The evaluation of VEGF and HIF‐1α gene polymorphisms and multiple sclerosis susceptibility

• Published in: The journal of gene medicine Vol. 21; no. 12; pp. e3132 - n/a
• Main Authors: Saravani, Mohsen, Rokni, Mohsen, Mehrbani, Mehrzad, Amirkhosravi, Arian, Faramarz, Sanaz, Fatemi, Iman, Esmaeili Tarzi, Mojdeh, Nematollahi, Mohammad Hadi
• Format: Journal Article
• Language: English
• Published: England Wiley Periodicals Inc 01.12.2019
• Subjects: Angiogenesis; Autoimmune diseases; Gene frequency; Gene polymorphism; Gene therapy; Genotyping; Heredity; HIF‐1α; Hypoxia; Multiple sclerosis; Myelin; Polymerase chain reaction; Polymorphism; Population studies; Restriction fragment length polymorphism; Signal transduction; Vascular endothelial growth factor; VEGF; gene polymorphism; HIF-1α; VEGF; multiple sclerosis
• ISSN: 1099-498X; 1521-2254; 1521-2254
• DOI: 10.1002/jgm.3132

Background Multiple sclerosis (MS) is an autoimmune disease that leads to myelin sheath destruction.
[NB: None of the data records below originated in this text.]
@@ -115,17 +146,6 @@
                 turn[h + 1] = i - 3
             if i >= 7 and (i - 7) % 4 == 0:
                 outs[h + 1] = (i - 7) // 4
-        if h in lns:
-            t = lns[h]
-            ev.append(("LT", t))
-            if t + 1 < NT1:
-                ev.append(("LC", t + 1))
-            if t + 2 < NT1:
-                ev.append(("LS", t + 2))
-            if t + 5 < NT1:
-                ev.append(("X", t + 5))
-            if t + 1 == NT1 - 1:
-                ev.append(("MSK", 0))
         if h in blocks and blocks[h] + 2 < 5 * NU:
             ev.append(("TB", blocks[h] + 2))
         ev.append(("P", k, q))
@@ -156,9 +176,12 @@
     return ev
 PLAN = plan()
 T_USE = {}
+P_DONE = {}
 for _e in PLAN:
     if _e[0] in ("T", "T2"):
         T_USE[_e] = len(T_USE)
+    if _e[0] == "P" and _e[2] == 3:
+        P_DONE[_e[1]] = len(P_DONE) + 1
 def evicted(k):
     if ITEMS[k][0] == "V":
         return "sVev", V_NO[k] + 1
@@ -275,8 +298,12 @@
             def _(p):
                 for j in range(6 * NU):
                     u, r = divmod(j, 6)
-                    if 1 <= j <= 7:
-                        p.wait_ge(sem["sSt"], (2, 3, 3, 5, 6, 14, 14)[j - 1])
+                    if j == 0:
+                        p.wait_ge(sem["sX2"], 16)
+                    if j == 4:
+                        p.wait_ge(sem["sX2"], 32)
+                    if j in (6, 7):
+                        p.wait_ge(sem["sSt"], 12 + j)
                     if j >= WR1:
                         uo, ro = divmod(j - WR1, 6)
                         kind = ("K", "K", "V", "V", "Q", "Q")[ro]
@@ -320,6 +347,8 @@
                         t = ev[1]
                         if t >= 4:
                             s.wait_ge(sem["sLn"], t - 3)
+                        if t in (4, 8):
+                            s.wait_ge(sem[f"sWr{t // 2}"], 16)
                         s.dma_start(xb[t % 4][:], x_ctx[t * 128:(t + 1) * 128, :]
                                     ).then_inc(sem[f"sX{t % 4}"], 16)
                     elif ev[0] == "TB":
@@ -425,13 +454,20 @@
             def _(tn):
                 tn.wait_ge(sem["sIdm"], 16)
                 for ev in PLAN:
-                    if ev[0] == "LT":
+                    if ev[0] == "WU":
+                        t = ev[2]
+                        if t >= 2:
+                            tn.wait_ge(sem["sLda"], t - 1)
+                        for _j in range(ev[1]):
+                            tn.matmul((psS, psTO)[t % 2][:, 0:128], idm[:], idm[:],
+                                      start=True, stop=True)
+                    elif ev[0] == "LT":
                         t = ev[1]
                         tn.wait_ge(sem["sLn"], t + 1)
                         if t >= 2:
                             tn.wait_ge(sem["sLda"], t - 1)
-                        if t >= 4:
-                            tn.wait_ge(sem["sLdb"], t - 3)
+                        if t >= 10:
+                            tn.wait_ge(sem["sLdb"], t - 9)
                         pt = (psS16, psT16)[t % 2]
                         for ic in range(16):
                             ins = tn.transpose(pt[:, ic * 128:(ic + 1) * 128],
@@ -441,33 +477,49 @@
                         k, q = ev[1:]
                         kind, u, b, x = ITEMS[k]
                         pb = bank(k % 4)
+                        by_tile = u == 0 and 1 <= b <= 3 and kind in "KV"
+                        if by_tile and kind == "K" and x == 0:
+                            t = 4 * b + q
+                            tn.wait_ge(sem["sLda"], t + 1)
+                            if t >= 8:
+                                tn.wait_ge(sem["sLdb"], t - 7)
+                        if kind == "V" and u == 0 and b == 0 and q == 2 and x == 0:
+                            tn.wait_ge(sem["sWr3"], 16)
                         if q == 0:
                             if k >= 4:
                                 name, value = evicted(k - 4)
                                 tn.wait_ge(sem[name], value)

Hypoxia‐inducible factor 1 (HIF‐1) has several roles in cells, such as inducing inflammation and angiogenesis. Recently, several lines of evidence have indicated the role of the hypoxia response and the HIF‐1 signaling pathway in an autoimmune disease such as MS. The present study aimed to evaluate the effects of HIF‐1α gene polymorphisms and vascular endothelial growth factor (VEGF) (as a major target gene of HIF‐1α) gene polymorphism on MS susceptibility. Methods In total, 150 MS patients and 150 healthy age‐ and gender‐matched people as a control group participated in the present study. The polymerase chain reaction‐restriction fragment length polymorphism method was used for genotyping. Results The results obtained showed that the CC genotype of the VEGF rs699947 polymorphism was significantly higher in the case group than in the control group (p = 0.004). Also, we showed a significant relationship between the VEGF rs699947 polymorphism and MS in a dominant inheritance model (p = 0.005). Regarding the VEGF rs699947 polymorphism allelic distribution, the C allele frequency was significantly higher in the control group than in the case group (71.3% versus 61%, respectively, p = 0.009) and decreased the MS susceptibility by 1.6‐fold (odds ratio = 1.6, 95% confidence interval = 1.2–2.2). There was no significant difference between the two groups with respect to HIF‐1α rs11549465 genotypic distribution. The HIF‐1α C111A polymorphism was non‐polymorphic in our study population, except in the case group where nine subjects carried the CA genotype. Conclusions We show a significant association between VEGF rs60047 polymorphism and MS susceptibility. However, our results do not show a significant association between MS and HIF‐1α polymorphisms.